╭─ DATA UNDER STUDY

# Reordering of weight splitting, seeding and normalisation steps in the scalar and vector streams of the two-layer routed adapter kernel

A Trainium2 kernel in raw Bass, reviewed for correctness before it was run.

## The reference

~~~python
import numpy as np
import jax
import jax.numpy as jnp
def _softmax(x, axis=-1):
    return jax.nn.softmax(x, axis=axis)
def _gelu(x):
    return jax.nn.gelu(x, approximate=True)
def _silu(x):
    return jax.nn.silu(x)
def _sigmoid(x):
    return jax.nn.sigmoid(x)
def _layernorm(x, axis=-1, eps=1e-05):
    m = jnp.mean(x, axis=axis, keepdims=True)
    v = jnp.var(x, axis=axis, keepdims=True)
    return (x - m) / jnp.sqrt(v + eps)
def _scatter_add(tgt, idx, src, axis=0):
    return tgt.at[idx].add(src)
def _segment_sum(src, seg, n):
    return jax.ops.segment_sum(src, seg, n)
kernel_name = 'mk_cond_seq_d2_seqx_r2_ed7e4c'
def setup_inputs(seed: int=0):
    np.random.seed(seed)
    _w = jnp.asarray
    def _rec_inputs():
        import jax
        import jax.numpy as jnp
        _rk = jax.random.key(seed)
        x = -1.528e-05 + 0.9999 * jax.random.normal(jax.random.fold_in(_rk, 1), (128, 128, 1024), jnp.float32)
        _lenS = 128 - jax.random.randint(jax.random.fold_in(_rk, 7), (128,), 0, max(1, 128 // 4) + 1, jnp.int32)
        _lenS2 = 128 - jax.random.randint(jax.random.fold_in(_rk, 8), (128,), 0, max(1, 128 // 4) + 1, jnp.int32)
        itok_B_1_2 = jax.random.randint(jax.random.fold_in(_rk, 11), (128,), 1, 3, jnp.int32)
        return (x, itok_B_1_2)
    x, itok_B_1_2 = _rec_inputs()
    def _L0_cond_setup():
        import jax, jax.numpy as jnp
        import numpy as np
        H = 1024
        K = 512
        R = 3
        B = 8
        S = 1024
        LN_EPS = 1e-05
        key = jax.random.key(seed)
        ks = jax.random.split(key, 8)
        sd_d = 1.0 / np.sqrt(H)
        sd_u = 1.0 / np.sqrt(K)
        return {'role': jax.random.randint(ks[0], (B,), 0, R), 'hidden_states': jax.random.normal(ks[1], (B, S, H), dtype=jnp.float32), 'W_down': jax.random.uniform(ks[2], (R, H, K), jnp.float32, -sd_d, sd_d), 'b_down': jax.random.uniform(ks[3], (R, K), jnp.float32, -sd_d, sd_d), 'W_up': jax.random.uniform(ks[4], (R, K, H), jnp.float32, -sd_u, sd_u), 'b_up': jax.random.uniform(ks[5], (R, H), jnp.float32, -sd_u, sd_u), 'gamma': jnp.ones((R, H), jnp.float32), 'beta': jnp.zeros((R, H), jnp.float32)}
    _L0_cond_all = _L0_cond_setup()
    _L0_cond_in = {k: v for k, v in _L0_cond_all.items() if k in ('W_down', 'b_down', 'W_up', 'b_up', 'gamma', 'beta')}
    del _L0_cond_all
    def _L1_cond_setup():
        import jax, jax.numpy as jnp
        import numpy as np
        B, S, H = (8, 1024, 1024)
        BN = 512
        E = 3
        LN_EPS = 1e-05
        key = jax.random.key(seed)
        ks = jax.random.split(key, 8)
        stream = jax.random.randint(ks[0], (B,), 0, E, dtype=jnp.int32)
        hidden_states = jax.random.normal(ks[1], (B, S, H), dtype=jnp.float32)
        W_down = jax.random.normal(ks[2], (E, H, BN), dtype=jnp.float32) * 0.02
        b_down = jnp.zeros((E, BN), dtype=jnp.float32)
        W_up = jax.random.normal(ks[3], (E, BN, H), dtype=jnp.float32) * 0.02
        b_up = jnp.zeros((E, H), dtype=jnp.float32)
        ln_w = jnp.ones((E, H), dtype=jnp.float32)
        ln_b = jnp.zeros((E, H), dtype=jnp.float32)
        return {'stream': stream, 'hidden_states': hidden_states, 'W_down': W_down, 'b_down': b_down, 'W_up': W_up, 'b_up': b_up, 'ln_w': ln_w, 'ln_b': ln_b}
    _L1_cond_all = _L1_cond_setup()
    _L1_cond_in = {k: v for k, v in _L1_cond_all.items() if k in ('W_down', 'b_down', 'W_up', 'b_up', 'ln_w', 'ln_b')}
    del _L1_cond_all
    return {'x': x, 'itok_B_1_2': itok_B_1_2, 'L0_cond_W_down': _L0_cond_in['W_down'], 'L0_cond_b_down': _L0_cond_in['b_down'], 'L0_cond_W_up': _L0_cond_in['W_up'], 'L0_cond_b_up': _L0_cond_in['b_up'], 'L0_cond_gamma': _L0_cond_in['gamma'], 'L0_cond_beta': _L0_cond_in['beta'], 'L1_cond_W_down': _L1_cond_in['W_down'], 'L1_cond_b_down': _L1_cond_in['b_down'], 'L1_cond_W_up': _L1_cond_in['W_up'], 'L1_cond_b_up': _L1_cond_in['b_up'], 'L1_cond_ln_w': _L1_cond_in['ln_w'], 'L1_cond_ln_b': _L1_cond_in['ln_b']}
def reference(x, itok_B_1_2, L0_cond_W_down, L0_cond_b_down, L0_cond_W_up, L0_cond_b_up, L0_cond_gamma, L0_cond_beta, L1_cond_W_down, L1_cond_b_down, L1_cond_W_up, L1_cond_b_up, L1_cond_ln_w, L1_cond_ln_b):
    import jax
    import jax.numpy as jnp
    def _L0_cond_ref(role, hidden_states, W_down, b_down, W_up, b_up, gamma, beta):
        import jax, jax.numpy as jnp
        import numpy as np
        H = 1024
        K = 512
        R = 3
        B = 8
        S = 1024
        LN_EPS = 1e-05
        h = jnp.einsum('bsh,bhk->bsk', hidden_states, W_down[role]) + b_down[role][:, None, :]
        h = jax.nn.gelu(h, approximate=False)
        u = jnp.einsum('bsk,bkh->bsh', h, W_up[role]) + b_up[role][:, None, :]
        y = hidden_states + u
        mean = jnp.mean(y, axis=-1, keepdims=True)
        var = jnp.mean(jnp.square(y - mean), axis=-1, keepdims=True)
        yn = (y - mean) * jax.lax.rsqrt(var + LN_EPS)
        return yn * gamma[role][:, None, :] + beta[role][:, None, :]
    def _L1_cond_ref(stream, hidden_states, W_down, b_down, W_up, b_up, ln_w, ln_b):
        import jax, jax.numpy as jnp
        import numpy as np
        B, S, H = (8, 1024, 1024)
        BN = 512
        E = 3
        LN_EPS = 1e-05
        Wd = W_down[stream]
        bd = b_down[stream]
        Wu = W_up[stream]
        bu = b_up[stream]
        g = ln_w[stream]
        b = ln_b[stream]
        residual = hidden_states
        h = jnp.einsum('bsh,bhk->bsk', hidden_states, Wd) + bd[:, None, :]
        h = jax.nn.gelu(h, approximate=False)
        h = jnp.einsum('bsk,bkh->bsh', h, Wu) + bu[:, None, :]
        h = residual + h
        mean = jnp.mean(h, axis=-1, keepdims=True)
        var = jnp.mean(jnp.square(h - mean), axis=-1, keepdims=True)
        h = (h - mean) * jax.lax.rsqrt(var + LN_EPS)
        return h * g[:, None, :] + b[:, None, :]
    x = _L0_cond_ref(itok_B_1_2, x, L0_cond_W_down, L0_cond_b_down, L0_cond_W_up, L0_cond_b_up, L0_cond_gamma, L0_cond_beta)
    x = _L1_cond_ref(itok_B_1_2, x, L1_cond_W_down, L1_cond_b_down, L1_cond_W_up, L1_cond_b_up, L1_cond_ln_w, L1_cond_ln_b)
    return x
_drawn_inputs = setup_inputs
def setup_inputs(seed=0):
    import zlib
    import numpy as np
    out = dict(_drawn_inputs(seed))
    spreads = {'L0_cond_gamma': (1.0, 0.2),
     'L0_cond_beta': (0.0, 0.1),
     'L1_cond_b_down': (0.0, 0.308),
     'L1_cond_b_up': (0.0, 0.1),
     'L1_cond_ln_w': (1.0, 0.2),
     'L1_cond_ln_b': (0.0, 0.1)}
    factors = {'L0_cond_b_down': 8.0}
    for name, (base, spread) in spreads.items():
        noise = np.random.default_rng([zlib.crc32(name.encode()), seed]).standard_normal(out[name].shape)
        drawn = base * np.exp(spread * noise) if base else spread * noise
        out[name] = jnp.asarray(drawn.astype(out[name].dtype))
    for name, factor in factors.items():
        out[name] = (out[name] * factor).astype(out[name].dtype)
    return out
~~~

╰─

WORK ITEM :: A single number is required: the count of lines in the data that contain the string "None".

SOLUTION :: 6